(Records excerpted from a collection)
*** Block opens ***

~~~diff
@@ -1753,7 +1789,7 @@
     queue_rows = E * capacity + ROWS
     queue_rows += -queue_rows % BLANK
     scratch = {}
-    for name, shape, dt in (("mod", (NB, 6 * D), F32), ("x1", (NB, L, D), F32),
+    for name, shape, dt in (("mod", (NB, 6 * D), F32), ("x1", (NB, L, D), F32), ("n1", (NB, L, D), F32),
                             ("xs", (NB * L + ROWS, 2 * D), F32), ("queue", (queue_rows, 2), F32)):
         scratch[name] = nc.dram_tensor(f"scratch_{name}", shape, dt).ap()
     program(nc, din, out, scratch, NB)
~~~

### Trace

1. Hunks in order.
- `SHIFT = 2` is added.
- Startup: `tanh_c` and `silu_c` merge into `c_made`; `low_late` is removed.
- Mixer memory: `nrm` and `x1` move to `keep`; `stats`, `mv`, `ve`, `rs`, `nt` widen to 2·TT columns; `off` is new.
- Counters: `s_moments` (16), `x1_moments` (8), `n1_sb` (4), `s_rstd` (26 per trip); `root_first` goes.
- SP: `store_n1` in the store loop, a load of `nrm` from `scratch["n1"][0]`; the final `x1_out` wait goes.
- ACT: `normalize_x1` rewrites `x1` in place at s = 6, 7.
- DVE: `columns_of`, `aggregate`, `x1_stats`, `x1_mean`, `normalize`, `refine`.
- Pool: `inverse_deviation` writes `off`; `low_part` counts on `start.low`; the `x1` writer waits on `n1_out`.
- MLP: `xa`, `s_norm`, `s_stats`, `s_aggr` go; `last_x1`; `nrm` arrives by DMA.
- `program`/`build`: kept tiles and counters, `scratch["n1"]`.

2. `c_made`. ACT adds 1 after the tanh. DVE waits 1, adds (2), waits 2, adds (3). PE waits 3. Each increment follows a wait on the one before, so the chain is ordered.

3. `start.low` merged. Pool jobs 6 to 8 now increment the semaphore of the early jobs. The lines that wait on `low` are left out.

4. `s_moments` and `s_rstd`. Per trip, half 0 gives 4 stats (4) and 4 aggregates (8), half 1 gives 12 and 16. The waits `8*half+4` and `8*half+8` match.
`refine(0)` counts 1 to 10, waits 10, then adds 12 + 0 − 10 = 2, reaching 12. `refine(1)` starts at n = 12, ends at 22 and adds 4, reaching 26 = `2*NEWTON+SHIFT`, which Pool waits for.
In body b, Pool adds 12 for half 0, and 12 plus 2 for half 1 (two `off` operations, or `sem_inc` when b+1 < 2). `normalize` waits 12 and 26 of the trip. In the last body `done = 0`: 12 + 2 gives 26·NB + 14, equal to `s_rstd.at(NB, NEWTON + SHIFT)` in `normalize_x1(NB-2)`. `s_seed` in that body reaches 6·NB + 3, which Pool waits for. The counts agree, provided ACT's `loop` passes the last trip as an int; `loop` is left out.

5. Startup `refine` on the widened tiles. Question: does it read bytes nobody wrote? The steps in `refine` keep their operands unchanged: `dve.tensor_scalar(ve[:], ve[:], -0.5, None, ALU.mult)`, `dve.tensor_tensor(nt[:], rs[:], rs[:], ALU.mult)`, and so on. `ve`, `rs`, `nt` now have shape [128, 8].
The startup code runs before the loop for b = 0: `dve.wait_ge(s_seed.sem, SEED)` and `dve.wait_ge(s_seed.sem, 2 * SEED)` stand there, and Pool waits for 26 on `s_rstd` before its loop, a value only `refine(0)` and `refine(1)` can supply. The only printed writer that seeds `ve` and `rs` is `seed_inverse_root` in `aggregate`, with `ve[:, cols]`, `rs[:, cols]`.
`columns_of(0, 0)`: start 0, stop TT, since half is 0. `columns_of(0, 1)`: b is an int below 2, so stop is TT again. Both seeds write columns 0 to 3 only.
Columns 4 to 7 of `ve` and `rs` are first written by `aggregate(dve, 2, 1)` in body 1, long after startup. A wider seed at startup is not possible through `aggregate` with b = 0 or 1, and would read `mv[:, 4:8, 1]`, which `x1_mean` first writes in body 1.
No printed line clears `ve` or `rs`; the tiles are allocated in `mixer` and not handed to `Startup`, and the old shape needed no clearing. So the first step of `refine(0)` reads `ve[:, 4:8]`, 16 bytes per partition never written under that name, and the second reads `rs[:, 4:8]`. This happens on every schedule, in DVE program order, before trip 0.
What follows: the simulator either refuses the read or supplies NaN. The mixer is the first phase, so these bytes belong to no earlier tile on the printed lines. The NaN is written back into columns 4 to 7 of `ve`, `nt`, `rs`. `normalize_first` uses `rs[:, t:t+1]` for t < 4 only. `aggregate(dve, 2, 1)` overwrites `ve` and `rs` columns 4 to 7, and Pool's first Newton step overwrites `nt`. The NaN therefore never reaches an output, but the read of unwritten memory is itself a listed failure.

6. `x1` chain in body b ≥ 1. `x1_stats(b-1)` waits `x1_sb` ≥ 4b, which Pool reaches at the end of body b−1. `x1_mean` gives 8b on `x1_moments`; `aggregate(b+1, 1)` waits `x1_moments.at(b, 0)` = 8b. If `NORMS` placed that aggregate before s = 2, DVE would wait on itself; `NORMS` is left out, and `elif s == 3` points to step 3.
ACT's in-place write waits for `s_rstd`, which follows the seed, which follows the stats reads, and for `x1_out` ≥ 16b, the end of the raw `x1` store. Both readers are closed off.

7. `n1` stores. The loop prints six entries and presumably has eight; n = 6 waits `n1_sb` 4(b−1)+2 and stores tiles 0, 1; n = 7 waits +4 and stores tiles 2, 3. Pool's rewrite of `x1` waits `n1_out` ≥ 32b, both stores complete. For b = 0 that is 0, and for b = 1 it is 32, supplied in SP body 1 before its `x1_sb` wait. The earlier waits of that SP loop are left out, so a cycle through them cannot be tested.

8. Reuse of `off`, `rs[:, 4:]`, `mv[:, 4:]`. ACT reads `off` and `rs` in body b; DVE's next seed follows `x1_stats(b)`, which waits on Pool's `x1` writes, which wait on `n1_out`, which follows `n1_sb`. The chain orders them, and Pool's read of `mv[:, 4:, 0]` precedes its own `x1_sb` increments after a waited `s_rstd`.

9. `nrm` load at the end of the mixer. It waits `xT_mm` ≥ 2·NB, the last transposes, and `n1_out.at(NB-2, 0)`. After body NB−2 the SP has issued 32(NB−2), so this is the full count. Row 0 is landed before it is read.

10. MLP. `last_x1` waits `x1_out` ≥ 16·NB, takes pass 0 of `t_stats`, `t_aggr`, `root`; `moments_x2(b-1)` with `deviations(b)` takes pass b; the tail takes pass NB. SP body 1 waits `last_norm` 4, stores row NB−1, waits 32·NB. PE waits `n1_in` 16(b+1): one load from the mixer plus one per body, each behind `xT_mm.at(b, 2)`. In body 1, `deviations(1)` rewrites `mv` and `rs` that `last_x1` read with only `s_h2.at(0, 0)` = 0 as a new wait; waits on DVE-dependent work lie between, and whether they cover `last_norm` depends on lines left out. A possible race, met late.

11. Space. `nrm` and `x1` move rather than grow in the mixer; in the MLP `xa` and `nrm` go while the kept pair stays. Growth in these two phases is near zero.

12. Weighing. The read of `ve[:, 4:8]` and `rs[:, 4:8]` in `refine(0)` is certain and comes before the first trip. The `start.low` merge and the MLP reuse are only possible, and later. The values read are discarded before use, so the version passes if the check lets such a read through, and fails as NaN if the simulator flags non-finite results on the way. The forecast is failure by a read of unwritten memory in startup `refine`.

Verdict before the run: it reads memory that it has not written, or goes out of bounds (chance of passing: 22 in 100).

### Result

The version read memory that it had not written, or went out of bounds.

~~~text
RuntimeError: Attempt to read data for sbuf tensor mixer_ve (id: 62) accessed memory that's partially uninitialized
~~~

*** Block closes ***

### How to complete this task
Could you copy every line from the records that has "left" in it?

### Reply
3. `start.low` merged. Pool jobs 6 to 8 now increment the semaphore of the early jobs. The lines that wait on `low` are left out.
In body b, Pool adds 12 for half 0, and 12 plus 2 for half 1 (two `off` operations, or `sem_inc` when b+1 < 2). `normalize` waits 12 and 26 of the trip. In the last body `done = 0`: 12 + 2 gives 26·NB + 14, equal to `s_rstd.at(NB, NEWTON + SHIFT)` in `normalize_x1(NB-2)`. `s_seed` in that body reaches 6·NB + 3, which Pool waits for. The counts agree, provided ACT's `loop` passes the last trip as an int; `loop` is left out.
6. `x1` chain in body b ≥ 1. `x1_stats(b-1)` waits `x1_sb` ≥ 4b, which Pool reaches at the end of body b−1. `x1_mean` gives 8b on `x1_moments`; `aggregate(b+1, 1)` waits `x1_moments.at(b, 0)` = 8b. If `NORMS` placed that aggregate before s = 2, DVE would wait on itself; `NORMS` is left out, and `elif s == 3` points to step 3.
7. `n1` stores. The loop prints six entries and presumably has eight; n = 6 waits `n1_sb` 4(b−1)+2 and stores tiles 0, 1; n = 7 waits +4 and stores tiles 2, 3. Pool's rewrite of `x1` waits `n1_out` ≥ 32b, both stores complete. For b = 0 that is 0, and for b = 1 it is 32, supplied in SP body 1 before its `x1_sb` wait. The earlier waits of that SP loop are left out, so a cycle through them cannot be tested.
10. MLP. `last_x1` waits `x1_out` ≥ 16·NB, takes pass 0 of `t_stats`, `t_aggr`, `root`; `moments_x2(b-1)` with `deviations(b)` takes pass b; the tail takes pass NB. SP body 1 waits `last_norm` 4, stores row NB−1, waits 32·NB. PE waits `n1_in` 16(b+1): one load from the mixer plus one per body, each behind `xT_mm.at(b, 2)`. In body 1, `deviations(1)` rewrites `mv` and `rs` that `last_x1` read with only `s_h2.at(0, 0)` = 0 as a new wait; waits on DVE-dependent work lie between, and whether they cover `last_norm` depends on lines left out. A possible race, met late.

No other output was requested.